- WHAT THIS TASK INVOLVES -
What is the count of lines in the records that include "stop"? Reply with that number alone.

- GIVEN RECORDS -
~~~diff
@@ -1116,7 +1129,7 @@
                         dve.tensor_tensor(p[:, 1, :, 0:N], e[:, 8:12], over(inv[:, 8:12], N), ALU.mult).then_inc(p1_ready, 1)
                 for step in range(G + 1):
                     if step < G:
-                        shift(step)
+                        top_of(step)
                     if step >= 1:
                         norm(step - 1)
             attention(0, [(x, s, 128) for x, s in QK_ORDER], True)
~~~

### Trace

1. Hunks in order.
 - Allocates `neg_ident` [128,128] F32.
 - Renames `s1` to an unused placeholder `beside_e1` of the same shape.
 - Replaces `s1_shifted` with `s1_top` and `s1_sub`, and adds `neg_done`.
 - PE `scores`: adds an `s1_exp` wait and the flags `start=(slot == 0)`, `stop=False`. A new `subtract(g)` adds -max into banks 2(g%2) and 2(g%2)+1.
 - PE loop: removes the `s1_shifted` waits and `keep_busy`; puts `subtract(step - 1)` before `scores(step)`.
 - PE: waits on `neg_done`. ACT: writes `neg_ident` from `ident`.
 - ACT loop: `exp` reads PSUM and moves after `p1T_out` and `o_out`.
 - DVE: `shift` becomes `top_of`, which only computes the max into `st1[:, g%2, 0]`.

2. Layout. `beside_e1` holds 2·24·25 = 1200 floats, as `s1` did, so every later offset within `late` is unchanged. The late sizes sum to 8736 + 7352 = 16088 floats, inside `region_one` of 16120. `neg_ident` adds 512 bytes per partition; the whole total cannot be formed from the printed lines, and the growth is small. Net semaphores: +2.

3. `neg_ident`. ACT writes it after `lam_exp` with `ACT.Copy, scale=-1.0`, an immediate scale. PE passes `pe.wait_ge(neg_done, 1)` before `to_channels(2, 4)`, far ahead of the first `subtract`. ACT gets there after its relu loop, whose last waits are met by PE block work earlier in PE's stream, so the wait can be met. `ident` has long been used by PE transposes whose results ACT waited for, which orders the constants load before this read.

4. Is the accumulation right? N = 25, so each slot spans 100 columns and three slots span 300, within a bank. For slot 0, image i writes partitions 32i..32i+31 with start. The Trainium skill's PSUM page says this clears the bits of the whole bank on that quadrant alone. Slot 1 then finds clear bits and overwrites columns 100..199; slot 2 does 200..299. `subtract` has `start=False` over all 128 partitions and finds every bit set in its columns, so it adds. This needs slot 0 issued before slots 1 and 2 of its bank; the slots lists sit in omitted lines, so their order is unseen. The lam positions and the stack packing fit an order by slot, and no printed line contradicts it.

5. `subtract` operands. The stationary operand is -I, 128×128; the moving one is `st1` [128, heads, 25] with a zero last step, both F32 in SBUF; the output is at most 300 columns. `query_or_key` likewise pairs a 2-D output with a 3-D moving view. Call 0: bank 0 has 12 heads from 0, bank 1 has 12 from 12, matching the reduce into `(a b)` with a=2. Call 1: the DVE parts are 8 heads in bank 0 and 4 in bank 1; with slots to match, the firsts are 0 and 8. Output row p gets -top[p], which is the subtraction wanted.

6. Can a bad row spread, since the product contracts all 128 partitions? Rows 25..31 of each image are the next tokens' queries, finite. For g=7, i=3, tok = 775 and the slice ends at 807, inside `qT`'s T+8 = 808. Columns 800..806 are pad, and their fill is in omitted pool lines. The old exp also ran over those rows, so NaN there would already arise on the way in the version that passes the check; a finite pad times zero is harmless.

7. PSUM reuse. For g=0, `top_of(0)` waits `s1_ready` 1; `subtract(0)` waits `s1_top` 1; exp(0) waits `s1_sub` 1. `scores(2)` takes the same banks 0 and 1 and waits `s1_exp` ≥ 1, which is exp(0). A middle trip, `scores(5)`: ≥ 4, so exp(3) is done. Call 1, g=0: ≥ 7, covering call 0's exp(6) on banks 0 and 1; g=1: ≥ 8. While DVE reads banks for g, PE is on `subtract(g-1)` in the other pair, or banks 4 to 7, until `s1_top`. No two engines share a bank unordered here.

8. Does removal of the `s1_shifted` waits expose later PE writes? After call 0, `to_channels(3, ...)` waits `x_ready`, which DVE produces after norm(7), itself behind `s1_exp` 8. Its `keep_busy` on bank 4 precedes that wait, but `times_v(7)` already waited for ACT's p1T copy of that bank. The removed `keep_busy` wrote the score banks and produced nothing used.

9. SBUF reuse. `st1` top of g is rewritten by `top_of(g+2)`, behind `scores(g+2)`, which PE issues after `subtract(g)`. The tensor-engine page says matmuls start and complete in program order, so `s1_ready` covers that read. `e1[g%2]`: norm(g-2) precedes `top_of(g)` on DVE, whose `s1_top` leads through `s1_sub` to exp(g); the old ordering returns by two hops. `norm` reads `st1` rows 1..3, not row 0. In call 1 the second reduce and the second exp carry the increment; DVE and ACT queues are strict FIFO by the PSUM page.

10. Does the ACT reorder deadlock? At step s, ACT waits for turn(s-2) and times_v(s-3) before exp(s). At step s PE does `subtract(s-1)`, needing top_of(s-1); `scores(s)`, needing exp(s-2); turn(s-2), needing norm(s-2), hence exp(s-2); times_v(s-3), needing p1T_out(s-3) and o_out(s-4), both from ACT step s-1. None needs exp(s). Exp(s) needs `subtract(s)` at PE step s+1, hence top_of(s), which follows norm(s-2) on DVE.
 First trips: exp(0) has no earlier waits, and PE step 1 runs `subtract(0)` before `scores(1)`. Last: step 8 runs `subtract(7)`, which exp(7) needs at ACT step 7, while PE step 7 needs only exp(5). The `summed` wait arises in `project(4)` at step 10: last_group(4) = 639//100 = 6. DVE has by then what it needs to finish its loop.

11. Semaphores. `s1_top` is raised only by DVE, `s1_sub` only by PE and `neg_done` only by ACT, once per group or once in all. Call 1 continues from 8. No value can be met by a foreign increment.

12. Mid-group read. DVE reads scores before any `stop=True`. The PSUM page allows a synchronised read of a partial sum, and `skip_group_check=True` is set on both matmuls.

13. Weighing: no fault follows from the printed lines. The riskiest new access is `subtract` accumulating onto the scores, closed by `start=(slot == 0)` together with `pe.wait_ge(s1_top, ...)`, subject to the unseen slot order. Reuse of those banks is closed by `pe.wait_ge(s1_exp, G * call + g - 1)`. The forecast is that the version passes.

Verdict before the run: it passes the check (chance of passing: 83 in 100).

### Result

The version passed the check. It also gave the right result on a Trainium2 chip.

- THE ANSWER -
2